He moved slowly toward her, and she noted that he carried a worn leather-backed Bible under one arm.

"Yes," he told her, "it was me a-whistlin' like a whip-pore-will fo' you, Jane. I didn't much like the idee o' goin' down thar in the inemy's country to see ye, Jane. I wanted to have a talk wi' ye. About the lumber track. Jane, Little Buck he told me 'at the track it would shorely git to the basin tomorrow!"

Because Granny Wolfe had known that already, she expressed no surprise. She leaned the rifle against a tree, and rested her hands on her thin old hips.

"I'm a-listenin', Bill," she reminded him. "You ain't done a-talkin'."

"I wondered, Jane," thoughtfully, "ef the' was anything on earth you and me could do to stop the bloodshed afore it comes."

"The' hain't!" Granny Wolfe exclaimed. "Bill Singleton, the's a-goin' to be trouble sech as even me and you never seed afore. My son Buck he has done passed his word 'at the railroad shain't never come into the basin; Little Buck, bless his heart of him, has passed his word and promise 'at it shall—and they're both Wolfes. Little Buck he's got to put the thing through or die a-tryin', ef he's a-goin' to be hon'rable to them 'at sold all o' their property to back him up. He cain't call the law in to help him, acause that would—you know, Bill, jest what it would mean. May the Lord ha' mussy on us all, Bill Singleton! I jest don't know what to do! I've done wore mighty nigh it all the hide off my pore old screakin' knees a-prayin' fo' peace. I've talked to my son Buck ontel I was as black in the face as my dawg.

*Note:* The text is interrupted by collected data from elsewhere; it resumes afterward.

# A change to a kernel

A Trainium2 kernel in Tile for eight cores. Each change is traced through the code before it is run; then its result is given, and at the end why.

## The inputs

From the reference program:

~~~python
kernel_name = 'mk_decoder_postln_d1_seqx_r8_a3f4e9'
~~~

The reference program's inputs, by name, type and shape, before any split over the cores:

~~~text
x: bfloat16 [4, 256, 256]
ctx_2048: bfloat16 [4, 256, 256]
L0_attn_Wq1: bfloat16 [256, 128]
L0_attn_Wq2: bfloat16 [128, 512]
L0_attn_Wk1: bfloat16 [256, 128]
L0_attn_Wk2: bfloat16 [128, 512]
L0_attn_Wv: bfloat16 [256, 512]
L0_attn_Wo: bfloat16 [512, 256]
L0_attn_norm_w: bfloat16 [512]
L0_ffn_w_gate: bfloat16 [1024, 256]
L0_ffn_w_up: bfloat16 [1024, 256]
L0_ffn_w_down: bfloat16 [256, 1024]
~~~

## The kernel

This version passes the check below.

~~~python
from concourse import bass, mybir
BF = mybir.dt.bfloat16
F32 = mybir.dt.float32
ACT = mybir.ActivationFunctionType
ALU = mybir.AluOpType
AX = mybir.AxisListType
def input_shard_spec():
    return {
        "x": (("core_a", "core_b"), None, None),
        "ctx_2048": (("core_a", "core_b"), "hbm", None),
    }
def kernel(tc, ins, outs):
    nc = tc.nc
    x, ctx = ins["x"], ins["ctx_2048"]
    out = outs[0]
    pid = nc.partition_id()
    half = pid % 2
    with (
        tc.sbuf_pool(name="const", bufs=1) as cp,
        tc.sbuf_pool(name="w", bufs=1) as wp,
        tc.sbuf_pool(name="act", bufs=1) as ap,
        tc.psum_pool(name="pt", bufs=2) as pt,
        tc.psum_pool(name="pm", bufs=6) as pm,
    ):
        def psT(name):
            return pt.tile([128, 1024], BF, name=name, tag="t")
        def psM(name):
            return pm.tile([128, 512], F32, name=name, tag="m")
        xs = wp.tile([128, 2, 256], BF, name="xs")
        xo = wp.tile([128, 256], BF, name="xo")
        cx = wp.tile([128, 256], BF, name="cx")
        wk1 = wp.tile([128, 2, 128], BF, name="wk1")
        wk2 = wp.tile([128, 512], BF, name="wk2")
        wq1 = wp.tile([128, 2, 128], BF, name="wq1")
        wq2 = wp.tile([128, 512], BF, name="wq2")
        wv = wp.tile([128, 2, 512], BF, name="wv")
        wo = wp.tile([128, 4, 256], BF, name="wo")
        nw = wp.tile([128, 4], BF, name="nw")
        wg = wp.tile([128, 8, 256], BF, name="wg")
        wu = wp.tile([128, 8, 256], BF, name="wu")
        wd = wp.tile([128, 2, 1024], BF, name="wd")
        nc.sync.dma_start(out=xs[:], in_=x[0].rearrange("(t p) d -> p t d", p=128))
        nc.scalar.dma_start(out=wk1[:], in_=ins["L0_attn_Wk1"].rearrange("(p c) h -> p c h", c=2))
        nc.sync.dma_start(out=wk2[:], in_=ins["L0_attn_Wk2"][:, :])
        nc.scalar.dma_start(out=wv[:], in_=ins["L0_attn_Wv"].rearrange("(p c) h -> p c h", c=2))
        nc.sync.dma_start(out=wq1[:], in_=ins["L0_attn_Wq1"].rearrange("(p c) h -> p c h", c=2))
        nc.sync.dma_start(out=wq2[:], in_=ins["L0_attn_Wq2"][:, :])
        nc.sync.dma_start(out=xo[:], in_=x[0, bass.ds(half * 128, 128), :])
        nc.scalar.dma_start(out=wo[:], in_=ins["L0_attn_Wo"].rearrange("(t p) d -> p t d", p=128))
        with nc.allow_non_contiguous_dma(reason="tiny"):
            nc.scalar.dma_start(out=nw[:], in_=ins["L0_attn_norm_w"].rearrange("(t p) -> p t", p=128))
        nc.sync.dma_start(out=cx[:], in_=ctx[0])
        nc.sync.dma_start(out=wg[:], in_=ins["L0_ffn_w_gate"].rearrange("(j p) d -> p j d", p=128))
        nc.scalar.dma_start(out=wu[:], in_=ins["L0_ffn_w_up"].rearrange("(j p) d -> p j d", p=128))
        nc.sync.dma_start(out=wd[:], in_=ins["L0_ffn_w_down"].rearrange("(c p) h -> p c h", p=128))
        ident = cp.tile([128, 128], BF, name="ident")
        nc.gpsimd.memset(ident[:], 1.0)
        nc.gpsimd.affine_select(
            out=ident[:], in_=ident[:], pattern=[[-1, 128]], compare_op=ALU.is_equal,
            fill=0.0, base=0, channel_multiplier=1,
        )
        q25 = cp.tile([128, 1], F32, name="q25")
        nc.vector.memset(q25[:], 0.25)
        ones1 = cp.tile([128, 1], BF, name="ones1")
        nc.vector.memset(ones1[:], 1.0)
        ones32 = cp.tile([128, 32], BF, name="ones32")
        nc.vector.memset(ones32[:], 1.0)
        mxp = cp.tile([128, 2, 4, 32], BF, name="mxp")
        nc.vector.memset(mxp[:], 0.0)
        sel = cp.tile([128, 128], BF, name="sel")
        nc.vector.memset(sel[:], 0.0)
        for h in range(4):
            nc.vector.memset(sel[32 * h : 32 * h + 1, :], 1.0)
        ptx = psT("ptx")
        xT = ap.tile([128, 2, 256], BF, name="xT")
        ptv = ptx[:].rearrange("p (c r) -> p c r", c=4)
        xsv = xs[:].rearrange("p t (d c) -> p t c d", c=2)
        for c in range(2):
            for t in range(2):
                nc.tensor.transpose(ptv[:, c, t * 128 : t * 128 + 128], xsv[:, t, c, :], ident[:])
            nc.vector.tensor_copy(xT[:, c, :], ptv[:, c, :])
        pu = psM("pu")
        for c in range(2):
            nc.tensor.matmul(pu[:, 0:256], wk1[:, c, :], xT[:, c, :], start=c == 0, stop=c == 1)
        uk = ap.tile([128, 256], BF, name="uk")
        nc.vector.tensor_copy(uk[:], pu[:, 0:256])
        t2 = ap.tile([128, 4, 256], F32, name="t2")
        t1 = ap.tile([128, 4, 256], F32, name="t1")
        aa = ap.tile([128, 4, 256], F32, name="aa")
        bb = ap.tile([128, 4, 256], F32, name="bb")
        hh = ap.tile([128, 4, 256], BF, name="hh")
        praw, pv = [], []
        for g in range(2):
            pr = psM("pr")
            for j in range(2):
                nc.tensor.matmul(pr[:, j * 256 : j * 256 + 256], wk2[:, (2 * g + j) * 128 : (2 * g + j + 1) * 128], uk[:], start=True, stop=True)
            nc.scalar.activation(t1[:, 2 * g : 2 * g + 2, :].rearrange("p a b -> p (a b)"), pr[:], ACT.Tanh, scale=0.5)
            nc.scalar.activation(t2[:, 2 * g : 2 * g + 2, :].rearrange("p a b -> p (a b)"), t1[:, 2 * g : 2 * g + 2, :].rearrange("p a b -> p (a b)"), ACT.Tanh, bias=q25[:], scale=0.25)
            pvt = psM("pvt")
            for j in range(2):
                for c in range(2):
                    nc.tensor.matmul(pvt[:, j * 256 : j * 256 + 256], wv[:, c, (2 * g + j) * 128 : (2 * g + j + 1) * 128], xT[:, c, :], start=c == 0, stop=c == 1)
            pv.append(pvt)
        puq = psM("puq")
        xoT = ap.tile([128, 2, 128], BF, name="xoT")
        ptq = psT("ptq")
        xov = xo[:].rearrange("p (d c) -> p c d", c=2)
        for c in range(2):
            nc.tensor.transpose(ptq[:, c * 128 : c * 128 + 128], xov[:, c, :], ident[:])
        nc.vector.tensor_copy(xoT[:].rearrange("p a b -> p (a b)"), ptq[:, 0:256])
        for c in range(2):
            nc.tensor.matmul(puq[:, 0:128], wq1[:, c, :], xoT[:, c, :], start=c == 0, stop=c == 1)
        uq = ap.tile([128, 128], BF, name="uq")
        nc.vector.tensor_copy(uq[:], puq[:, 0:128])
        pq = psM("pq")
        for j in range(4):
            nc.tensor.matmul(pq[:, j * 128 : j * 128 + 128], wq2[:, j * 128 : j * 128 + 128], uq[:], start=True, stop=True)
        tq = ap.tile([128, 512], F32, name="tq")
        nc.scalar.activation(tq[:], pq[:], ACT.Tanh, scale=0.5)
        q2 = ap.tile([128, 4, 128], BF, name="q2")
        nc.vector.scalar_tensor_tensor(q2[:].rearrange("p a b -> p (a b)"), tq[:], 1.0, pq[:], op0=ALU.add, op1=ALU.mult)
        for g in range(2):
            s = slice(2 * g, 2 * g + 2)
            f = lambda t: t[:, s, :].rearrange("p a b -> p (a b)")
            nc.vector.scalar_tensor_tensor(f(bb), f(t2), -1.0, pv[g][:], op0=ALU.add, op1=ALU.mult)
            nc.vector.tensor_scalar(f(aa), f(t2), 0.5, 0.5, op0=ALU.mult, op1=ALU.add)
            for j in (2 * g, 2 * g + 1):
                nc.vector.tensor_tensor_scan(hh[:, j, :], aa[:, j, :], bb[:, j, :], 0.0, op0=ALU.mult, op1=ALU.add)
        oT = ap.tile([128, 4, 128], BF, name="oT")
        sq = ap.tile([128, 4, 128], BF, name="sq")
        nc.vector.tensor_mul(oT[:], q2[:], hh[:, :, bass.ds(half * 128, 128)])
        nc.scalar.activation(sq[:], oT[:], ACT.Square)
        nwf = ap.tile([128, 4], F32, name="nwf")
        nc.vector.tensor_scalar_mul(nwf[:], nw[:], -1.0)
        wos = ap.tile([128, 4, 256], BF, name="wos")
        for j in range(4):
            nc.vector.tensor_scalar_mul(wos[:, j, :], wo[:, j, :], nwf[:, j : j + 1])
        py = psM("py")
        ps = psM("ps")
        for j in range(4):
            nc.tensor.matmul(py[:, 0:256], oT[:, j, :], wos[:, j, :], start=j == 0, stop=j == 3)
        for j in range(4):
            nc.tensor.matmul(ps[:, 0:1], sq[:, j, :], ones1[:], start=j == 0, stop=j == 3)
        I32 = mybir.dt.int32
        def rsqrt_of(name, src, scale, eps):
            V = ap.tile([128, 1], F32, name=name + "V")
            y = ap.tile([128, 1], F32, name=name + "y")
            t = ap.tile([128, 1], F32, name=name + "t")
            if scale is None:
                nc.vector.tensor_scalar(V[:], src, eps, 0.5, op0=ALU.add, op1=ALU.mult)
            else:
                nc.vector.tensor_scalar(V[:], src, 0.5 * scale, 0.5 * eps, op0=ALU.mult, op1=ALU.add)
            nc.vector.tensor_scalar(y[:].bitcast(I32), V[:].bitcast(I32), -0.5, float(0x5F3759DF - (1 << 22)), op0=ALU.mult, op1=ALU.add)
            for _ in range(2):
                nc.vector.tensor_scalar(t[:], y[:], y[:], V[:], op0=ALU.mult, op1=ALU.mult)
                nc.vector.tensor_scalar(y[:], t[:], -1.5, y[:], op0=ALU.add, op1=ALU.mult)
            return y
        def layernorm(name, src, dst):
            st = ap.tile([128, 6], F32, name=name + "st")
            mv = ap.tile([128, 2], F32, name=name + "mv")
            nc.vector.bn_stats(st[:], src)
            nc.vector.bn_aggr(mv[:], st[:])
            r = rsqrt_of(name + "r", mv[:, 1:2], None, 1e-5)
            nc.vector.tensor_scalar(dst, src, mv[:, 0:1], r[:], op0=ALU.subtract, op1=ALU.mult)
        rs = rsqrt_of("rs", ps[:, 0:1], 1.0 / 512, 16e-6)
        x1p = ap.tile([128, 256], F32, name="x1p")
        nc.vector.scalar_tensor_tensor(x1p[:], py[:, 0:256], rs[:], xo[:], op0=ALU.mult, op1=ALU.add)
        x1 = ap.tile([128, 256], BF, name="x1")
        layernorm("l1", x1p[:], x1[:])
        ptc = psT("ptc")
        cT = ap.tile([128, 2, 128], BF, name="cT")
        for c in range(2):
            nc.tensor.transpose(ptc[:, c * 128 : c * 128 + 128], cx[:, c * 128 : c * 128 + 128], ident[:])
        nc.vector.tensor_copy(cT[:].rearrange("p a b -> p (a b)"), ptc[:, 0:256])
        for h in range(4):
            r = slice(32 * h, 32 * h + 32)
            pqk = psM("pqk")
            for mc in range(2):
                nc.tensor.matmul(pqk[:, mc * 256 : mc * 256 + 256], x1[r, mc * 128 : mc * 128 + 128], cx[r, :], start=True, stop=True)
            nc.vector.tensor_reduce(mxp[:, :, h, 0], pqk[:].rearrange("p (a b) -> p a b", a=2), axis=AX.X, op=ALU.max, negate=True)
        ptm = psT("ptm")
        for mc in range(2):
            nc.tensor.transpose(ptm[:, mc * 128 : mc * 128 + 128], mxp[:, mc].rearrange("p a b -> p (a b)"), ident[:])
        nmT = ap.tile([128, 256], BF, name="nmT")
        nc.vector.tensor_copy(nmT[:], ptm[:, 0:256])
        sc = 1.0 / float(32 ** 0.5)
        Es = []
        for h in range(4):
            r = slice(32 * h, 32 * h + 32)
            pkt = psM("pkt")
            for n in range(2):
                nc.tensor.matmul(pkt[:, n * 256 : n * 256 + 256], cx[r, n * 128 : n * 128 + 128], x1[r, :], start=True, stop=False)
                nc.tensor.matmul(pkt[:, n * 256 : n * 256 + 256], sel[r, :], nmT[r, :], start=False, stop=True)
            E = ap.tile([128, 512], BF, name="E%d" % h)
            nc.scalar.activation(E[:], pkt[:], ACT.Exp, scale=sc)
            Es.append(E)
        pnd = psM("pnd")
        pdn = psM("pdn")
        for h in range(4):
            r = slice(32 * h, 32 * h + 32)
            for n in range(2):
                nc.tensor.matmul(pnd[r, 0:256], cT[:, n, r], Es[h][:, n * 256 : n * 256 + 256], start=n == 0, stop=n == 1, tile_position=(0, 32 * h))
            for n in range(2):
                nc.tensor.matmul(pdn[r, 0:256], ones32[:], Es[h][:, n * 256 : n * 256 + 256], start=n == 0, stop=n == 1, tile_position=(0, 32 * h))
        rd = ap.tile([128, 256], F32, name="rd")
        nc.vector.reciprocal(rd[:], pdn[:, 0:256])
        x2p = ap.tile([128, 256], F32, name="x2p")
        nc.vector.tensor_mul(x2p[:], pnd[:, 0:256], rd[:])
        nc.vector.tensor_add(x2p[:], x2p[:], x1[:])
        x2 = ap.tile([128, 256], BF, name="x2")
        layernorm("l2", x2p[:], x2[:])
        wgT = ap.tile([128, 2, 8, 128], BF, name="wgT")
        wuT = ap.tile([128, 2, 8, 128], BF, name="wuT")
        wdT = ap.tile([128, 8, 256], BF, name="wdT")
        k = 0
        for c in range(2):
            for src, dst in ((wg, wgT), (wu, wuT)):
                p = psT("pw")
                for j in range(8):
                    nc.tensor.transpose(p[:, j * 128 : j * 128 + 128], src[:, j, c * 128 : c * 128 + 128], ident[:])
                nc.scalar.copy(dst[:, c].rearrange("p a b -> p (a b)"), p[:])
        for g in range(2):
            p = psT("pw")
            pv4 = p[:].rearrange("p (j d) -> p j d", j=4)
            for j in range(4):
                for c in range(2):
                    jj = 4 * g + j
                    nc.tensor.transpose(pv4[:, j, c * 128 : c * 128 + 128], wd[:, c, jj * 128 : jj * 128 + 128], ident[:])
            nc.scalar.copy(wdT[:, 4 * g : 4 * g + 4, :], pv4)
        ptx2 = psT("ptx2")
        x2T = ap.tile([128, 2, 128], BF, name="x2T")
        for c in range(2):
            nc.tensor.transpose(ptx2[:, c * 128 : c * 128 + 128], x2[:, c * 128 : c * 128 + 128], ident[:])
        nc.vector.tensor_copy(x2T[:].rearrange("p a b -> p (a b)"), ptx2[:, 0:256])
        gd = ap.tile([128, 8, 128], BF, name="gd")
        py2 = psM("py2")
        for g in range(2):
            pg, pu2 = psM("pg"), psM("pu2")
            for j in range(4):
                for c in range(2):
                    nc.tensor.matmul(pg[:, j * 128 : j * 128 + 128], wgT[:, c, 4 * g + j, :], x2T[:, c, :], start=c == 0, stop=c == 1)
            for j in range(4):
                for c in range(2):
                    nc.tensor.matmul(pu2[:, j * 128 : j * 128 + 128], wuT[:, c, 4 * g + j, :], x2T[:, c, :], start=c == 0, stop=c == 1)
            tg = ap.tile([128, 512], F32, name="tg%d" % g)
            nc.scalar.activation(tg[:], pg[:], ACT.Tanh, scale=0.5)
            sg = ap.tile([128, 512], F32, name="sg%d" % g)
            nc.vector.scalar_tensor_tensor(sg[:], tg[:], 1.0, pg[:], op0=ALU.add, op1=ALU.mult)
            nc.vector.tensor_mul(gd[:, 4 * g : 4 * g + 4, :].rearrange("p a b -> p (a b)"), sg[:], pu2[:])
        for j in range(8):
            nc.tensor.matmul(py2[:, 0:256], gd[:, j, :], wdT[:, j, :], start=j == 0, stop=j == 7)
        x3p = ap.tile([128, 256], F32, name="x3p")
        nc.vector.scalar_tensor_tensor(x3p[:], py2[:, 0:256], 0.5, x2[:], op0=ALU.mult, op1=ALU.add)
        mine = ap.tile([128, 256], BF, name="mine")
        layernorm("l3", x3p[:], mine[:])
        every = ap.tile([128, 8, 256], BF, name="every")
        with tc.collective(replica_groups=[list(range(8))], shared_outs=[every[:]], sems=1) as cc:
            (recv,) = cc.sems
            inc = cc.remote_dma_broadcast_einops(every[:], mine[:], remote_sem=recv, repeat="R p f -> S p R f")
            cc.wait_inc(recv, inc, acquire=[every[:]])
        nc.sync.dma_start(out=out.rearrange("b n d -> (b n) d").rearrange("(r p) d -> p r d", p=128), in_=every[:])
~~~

"And I've tried to pe'suade the rest o' the Wolfes to foller Little Buck 'stid o' Old Buck," she went on gloomily. "But they won't do it. They're like sheep a-follerin' a bell-sheep. All but Nathan, that is. Nath he's allus loved Little Buck, somehow. And Nath he tried to talk his pap into a-seein' the crookedness o' his ways, but it never done no good at all. Lord ha' mussy on us all, Bill Singleton!"

"What did Old Buck say to Nath?" the Prophet wanted to know, one palsied hand burying itself in his patriarchal white beard.

"He never said nothin' to him," was the answer. "He hit him in the mouth wi' his fist. Pore Nath! Bill, I was jest so sorry fo' Nath, and so durned mad at Buck, 'at I could jest—I could jest ha' died right thar in my tracks."